**What to do**
Each line from the opening of the listing below through the line that contains "8, 512], F32))" is to be output exactly as written.

################

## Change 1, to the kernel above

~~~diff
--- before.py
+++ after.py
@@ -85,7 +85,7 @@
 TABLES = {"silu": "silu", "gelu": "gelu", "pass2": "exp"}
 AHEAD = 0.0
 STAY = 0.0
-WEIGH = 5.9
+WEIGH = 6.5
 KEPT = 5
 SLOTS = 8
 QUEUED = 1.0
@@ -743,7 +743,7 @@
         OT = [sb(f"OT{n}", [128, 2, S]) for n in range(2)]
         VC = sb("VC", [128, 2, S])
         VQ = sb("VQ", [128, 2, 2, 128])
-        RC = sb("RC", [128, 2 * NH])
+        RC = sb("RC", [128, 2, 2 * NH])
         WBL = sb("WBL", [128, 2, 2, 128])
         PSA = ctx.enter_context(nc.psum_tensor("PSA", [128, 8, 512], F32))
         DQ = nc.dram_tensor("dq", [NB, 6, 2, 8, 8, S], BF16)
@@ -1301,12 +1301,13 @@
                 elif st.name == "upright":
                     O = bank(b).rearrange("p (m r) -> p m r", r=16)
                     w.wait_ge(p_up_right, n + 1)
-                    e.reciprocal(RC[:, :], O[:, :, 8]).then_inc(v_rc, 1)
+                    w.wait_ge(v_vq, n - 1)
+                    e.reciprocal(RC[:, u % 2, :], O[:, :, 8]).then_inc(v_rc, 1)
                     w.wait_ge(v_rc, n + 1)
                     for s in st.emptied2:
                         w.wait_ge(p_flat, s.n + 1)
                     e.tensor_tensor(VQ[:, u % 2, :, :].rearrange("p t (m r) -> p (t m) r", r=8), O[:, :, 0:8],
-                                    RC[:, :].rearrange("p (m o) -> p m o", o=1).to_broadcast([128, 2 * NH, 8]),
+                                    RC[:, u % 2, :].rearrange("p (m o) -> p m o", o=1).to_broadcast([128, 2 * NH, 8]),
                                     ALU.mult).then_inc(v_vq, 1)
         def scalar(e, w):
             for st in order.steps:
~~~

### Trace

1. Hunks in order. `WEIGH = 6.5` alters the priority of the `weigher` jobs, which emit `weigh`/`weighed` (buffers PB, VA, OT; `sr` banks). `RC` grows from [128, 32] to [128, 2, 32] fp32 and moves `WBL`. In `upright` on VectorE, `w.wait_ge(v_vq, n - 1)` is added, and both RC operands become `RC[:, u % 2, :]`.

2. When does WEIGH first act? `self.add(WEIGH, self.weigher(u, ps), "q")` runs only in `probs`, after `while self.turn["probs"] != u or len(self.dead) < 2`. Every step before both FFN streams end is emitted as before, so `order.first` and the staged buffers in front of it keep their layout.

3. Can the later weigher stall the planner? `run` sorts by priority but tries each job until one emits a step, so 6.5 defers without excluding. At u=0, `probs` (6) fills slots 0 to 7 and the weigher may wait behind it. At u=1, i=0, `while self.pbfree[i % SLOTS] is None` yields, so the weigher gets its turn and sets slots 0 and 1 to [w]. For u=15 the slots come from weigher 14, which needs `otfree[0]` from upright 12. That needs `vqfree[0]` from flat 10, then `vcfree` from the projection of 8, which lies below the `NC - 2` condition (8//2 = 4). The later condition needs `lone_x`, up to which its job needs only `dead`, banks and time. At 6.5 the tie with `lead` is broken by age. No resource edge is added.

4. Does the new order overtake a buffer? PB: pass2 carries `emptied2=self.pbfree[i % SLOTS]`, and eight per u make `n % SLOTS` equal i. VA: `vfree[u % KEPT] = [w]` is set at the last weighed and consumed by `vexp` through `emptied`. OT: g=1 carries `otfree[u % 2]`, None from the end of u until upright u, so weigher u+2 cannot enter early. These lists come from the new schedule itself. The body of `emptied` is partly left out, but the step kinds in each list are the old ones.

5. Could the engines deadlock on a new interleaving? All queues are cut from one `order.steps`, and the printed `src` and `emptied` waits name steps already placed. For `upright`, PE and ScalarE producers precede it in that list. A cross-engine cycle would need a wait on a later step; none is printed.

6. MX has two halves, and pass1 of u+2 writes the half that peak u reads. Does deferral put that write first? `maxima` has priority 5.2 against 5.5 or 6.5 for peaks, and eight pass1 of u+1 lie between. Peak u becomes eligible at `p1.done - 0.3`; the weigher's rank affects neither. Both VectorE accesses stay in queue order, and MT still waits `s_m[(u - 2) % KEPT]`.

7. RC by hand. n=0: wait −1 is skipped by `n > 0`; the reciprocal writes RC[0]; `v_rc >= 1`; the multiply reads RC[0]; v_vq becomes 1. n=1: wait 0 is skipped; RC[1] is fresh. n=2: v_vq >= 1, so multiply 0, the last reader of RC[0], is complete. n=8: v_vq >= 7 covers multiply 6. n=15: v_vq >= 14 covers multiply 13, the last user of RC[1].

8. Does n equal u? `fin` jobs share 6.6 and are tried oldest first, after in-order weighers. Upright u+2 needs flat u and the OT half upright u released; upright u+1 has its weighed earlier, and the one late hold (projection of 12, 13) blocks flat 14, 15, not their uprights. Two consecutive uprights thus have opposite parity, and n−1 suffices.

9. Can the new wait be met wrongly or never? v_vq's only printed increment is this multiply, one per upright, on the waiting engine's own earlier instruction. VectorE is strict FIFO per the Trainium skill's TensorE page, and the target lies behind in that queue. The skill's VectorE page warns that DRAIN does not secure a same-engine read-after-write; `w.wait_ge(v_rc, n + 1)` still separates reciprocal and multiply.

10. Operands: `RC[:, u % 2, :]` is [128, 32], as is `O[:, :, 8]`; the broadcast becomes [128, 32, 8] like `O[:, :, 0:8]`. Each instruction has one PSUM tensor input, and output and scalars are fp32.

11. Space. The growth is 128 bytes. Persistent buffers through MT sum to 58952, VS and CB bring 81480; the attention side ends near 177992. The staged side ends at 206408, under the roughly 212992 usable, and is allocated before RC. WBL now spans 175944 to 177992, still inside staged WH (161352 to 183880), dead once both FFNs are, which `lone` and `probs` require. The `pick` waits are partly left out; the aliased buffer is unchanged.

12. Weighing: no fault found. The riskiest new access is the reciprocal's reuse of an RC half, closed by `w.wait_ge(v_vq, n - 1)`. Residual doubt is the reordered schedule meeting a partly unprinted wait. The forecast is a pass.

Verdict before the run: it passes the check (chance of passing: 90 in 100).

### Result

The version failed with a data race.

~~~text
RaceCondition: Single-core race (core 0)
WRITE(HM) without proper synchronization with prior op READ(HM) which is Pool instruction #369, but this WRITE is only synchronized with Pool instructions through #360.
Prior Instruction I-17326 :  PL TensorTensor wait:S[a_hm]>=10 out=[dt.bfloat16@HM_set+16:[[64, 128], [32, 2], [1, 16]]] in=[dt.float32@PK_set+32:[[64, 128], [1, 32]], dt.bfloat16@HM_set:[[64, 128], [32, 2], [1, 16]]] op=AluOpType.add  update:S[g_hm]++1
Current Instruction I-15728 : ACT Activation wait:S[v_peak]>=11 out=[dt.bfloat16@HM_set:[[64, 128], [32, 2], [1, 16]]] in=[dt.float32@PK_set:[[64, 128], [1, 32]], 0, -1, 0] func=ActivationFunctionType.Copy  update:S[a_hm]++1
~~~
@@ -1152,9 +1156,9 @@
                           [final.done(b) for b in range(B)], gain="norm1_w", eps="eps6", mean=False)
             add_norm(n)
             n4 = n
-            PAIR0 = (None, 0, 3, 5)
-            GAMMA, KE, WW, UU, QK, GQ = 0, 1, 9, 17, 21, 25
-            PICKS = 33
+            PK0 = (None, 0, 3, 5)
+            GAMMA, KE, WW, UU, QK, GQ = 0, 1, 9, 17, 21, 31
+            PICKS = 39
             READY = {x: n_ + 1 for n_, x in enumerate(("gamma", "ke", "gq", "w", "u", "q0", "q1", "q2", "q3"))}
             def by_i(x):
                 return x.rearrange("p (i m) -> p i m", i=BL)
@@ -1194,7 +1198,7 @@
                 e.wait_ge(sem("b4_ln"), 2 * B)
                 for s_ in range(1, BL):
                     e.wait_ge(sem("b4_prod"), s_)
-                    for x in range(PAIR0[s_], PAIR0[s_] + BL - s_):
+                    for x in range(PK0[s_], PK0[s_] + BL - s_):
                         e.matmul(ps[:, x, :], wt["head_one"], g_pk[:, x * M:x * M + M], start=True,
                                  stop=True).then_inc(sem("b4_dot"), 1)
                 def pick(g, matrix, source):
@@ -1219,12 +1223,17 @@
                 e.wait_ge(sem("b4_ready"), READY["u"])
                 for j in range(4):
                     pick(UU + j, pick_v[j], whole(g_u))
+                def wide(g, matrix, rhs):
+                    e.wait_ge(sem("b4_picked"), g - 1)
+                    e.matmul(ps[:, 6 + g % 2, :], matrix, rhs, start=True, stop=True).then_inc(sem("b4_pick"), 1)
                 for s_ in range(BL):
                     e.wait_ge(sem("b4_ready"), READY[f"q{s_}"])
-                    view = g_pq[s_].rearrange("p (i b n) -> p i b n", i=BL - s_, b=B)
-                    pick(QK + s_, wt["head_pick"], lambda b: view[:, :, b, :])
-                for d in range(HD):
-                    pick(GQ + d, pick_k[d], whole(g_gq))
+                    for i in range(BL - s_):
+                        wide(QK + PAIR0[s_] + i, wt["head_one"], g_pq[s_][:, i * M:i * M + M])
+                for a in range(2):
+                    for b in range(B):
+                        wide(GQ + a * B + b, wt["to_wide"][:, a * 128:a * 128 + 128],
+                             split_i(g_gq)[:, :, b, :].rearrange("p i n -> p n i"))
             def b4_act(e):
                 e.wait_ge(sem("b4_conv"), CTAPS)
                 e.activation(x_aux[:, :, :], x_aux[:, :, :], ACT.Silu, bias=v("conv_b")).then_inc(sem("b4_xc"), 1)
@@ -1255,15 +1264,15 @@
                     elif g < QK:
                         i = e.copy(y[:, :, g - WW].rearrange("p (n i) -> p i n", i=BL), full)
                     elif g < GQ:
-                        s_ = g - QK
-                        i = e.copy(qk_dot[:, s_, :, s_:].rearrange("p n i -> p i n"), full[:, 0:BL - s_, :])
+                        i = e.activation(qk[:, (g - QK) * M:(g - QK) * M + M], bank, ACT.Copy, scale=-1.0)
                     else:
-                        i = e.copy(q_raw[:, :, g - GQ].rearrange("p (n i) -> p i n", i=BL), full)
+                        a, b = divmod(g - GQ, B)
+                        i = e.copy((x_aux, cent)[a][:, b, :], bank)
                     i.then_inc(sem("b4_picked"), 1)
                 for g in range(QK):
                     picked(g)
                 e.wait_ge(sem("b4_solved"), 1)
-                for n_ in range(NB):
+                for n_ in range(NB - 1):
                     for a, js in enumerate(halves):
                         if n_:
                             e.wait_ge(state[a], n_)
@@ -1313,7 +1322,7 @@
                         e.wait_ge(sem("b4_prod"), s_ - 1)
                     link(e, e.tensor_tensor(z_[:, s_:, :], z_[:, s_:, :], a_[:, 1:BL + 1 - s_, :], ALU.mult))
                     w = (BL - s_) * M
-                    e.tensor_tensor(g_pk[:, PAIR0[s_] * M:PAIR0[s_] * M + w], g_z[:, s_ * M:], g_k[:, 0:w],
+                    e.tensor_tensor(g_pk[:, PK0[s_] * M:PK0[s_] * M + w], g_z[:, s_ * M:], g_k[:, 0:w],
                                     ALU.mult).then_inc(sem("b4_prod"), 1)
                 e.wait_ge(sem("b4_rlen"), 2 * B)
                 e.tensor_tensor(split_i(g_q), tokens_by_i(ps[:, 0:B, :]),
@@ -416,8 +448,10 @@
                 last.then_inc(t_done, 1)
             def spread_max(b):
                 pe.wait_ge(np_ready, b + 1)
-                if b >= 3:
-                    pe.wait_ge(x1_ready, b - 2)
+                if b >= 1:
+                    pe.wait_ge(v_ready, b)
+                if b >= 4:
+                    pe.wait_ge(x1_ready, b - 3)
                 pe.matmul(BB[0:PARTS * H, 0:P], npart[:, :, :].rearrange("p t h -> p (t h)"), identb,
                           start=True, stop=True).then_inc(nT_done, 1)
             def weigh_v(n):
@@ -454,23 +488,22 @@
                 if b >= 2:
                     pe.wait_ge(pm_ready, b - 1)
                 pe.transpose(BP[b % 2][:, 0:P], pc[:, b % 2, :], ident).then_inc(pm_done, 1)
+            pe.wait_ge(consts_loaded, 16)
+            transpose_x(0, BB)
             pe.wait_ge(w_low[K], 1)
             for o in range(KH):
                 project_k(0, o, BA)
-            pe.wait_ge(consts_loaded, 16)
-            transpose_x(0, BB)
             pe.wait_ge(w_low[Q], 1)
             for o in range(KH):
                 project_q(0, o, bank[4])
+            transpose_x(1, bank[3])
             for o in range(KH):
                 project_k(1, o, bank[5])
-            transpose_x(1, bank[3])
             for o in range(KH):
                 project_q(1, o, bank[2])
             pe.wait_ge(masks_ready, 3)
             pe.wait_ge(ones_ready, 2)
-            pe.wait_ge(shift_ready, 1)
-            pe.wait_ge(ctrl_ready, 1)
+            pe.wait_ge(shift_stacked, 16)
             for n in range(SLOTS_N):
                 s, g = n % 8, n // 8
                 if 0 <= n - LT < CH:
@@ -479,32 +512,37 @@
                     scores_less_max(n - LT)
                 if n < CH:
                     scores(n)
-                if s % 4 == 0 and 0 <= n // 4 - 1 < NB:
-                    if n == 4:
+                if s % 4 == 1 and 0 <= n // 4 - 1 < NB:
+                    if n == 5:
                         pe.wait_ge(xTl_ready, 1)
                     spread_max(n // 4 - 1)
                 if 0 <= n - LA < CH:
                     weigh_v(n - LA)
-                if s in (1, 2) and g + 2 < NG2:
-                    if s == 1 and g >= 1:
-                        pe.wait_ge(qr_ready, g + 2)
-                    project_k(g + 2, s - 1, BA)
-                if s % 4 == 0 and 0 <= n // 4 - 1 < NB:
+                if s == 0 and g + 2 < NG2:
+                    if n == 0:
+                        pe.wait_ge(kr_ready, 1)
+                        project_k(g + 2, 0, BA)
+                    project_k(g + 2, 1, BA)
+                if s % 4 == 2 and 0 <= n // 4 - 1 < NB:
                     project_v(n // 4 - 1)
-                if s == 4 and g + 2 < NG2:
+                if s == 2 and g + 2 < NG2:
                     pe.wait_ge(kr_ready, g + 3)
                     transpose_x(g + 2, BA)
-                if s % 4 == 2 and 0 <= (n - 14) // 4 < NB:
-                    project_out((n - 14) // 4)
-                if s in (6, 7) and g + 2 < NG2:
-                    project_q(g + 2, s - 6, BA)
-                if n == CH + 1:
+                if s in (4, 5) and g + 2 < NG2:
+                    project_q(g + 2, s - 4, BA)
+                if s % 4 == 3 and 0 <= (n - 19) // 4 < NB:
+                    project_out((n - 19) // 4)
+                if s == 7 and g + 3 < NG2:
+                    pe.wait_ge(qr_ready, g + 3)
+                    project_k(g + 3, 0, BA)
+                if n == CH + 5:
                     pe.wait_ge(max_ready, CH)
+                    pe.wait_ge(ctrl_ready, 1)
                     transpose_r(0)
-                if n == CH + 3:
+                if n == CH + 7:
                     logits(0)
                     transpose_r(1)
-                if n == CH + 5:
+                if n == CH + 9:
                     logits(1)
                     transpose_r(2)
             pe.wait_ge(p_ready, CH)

################

**Answer to the problem**
## Change 1, to the kernel above

~~~diff
--- before.py
+++ after.py
@@ -85,7 +85,7 @@
 TABLES = {"silu": "silu", "gelu": "gelu", "pass2": "exp"}
 AHEAD = 0.0
 STAY = 0.0
-WEIGH = 5.9
+WEIGH = 6.5
 KEPT = 5
 SLOTS = 8
 QUEUED = 1.0
@@ -743,7 +743,7 @@
         OT = [sb(f"OT{n}", [128, 2, S]) for n in range(2)]
         VC = sb("VC", [128, 2, S])
         VQ = sb("VQ", [128, 2, 2, 128])
-        RC = sb("RC", [128, 2 * NH])
+        RC = sb("RC", [128, 2, 2 * NH])
         WBL = sb("WBL", [128, 2, 2, 128])
         PSA = ctx.enter_context(nc.psum_tensor("PSA", [128, 8, 512], F32))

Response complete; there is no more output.